The simple addition of a bit of imaginative science to the intangible and mystical art component became the ultimate counterbalance.
Anomaly aside, today's creative industry is stuck in limbo, suffering an acute identity crisis that has one foot in Cannes and the other in Databases for Dummies. (Mark my words: A black-rimmed glasses-wearing nerd will win the Grand Prix for Best Database in 2012, perhaps even earlier.) There are still way too many agencies that are advising their clients to keep the URL off the 30-second spot because it "dirties the otherwise clean presentation and work product," think Flash is a superhero and wouldn't know a keyword if it came up and slapped them across the Face(book).
Part of the solution is to take a page out of media's playbook and, in the ultimate form of flattery, imitate the same best-practice formula blow by blow: launch a creative-neutral discipline led by "creative generalists."
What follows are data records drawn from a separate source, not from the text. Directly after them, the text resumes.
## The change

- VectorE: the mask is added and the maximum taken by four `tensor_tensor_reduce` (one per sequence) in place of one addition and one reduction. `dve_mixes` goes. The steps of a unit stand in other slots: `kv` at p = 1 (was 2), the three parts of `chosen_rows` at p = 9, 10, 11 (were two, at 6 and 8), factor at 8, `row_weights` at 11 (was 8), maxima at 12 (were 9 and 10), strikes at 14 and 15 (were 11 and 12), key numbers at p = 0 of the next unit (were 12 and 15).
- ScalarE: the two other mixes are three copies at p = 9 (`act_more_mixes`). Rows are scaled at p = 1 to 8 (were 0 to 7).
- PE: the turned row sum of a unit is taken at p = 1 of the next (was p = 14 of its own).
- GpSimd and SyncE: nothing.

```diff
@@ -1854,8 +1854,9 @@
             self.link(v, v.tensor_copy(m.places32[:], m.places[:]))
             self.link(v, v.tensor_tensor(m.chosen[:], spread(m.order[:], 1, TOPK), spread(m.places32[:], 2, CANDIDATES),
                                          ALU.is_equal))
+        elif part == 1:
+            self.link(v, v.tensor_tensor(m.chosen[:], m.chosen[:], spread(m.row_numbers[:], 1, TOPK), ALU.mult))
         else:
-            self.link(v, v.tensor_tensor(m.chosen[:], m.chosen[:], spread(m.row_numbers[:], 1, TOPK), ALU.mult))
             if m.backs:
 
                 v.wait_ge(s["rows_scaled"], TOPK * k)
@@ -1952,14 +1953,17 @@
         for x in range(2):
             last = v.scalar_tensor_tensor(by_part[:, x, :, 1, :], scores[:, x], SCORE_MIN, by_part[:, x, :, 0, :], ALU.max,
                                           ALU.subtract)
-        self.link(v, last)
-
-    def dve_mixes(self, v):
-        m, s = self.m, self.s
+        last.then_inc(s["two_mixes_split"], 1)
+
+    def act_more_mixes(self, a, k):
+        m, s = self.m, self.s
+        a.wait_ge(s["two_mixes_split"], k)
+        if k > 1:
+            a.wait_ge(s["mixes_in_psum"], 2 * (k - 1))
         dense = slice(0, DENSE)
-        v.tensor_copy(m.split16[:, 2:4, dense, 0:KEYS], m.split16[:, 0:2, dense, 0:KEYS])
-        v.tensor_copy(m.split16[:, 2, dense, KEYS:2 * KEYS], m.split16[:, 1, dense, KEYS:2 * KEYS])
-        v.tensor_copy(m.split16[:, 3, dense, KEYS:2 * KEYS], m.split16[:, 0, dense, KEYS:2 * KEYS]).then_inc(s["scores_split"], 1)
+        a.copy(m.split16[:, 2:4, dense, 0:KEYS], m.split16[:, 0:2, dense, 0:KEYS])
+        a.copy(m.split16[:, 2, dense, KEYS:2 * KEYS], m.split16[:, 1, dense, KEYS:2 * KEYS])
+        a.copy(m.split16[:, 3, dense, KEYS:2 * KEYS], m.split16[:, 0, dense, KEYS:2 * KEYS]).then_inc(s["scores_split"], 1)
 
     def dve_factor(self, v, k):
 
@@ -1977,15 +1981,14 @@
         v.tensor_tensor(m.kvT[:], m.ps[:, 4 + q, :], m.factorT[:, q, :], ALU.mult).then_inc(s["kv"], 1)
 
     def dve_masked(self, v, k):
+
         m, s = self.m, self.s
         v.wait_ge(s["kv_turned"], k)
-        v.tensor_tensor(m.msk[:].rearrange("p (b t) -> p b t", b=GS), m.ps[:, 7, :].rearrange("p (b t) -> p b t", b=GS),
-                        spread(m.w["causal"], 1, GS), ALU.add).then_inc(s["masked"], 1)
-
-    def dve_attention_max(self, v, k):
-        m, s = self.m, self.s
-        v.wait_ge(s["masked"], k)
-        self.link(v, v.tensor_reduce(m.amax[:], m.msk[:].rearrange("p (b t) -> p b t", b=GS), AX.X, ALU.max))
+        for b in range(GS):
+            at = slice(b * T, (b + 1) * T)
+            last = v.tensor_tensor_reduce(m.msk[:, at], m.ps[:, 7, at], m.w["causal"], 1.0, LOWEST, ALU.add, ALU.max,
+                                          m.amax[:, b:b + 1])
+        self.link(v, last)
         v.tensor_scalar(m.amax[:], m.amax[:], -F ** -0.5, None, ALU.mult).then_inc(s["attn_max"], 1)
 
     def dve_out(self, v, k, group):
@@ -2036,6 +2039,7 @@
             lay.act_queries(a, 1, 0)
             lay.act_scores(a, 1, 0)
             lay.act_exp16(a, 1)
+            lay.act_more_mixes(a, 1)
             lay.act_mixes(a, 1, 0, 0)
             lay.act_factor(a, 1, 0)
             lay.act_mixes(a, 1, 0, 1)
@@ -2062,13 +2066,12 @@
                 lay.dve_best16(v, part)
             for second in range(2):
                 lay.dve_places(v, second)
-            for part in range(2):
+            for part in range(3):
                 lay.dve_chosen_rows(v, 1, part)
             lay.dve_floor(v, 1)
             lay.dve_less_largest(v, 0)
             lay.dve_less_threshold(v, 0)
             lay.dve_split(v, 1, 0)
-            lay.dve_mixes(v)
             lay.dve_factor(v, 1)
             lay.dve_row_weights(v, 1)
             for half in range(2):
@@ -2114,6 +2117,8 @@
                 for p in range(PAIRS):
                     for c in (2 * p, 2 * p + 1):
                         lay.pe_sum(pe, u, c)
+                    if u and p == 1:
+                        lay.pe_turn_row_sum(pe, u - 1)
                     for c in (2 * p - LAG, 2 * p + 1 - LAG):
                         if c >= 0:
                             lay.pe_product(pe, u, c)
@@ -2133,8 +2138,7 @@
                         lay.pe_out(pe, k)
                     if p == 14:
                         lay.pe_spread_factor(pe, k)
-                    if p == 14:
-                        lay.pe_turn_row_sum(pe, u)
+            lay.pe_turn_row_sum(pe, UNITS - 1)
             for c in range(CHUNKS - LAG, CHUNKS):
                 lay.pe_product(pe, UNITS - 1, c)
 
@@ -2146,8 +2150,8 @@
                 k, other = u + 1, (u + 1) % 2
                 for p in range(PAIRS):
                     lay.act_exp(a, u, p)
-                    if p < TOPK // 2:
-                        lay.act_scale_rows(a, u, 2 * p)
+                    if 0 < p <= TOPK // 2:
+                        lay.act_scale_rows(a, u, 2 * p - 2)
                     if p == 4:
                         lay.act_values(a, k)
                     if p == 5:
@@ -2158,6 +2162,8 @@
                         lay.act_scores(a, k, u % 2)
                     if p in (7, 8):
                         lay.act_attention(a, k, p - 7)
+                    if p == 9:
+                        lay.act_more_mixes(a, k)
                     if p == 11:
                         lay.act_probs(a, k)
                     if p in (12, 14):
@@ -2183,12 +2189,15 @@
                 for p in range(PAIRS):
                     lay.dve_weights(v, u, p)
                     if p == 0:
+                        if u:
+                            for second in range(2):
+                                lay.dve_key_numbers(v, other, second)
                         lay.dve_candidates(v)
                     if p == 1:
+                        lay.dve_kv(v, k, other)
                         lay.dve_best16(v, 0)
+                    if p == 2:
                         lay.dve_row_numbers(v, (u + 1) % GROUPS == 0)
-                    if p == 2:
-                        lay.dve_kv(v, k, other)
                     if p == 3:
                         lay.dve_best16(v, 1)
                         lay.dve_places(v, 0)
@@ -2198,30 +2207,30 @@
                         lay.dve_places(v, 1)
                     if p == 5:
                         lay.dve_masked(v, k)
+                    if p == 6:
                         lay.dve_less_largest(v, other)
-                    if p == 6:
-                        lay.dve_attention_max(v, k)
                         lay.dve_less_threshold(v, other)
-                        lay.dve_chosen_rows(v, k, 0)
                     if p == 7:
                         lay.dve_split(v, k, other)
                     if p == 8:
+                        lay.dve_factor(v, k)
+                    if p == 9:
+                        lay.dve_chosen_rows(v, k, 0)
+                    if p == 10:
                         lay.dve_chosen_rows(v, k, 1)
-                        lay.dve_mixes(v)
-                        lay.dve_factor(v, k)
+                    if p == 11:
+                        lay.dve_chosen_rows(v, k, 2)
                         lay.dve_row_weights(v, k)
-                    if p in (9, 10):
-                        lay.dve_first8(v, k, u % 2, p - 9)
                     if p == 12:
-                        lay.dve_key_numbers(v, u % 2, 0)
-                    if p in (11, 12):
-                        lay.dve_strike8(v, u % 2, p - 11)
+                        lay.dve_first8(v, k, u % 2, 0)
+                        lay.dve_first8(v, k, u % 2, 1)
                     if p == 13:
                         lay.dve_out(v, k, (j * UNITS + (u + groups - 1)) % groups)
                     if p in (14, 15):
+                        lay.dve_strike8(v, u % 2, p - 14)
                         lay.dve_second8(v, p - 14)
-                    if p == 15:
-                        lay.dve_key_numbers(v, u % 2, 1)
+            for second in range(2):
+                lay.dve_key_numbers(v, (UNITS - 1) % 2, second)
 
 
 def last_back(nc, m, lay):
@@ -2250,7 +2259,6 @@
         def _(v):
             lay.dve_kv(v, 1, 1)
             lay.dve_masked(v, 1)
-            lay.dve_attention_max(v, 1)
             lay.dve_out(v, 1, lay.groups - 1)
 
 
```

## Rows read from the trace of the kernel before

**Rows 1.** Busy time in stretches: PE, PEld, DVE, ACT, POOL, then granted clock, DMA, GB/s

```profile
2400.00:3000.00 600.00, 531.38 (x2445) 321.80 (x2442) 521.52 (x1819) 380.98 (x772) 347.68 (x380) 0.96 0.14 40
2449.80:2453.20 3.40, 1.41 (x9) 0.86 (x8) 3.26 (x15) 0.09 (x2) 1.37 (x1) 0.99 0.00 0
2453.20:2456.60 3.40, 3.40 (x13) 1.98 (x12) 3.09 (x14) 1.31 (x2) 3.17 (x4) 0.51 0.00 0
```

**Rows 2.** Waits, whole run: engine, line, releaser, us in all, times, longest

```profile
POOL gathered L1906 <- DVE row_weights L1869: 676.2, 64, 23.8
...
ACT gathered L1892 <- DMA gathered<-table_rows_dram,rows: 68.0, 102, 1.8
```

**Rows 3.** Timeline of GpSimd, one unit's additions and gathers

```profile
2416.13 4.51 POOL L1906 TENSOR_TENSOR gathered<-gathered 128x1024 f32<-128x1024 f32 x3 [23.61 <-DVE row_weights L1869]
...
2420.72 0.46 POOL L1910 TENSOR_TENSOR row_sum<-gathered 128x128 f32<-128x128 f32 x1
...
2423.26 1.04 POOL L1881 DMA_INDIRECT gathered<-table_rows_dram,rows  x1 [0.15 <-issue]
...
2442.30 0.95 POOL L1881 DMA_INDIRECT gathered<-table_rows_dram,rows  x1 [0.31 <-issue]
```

The romantic in me thinks it would be as simple as that, but a little nagging voice wonders whether it is in fact too late to save the "advertising creative" as we knew him or her. The fact remains there's just too much unlearning and relearning required in order to teach the old dogs new tricks. The new creativity is one in which every single person present at the party should be able to contribute -- from the obvious or lowest-hanging media counterparts to account people to (gasp) clients. But that's just the tip of the iceberg. Of course I'm also referring to consumers -- from consumer-generated content to co-creation to advanced crowd-sourcing programs.
Creativity is just way too important to be left to a single person, a dynamic duo or a department anymore. The world is too complex and fragmented for an oversimplified one-size-fits-all "story." The challenge is really how to overcome a one-two sucker punch of attitude and aptitude. The former will have decades of superiority, arrogance and separatist elitism to overcome, whereas the latter will need to focus on an entirely new set of rules and technical nuances.
I'd begin by losing the word "creative" from any job title and thus, any walking silo. Every -- and I stress every -- single person involved in the process of engaging, surprising, delighting, empowering and converting consumers has to be creative. Any less will just result in failure.
If truly great ideas do come from anyone and anywhere, isn't it time we walked our talk and proved the power of listening, learning and collaborating accordingly?
My company, Crayon, is a strategic advisory group, where there are no individuals with the word "creative" in their titles. There will never be any people with the word "creative" in their titles. If we do end up hiring people who will naturally gravitate closer to the transformation of strategy into actionable solutions and/or represent a specific specialization, I'll leave it up to them to come up with a title that rewards their imagination and tests their creativity. It can't be worse than mine, chief interruptor.
Until then, think about: your organization and how it comes up with ideas; how much time is wasted by slowing down the process; how little time is actually spent collaborating with insiders and outsiders; how difficult it is to change course midstream or how much credence and influence are given to the public (consumers, customers, bloggers, etc.); how many different platforms or approaches were taken into account and to what extent every possibility was factored into the equation and the true potential of the ideas was realized.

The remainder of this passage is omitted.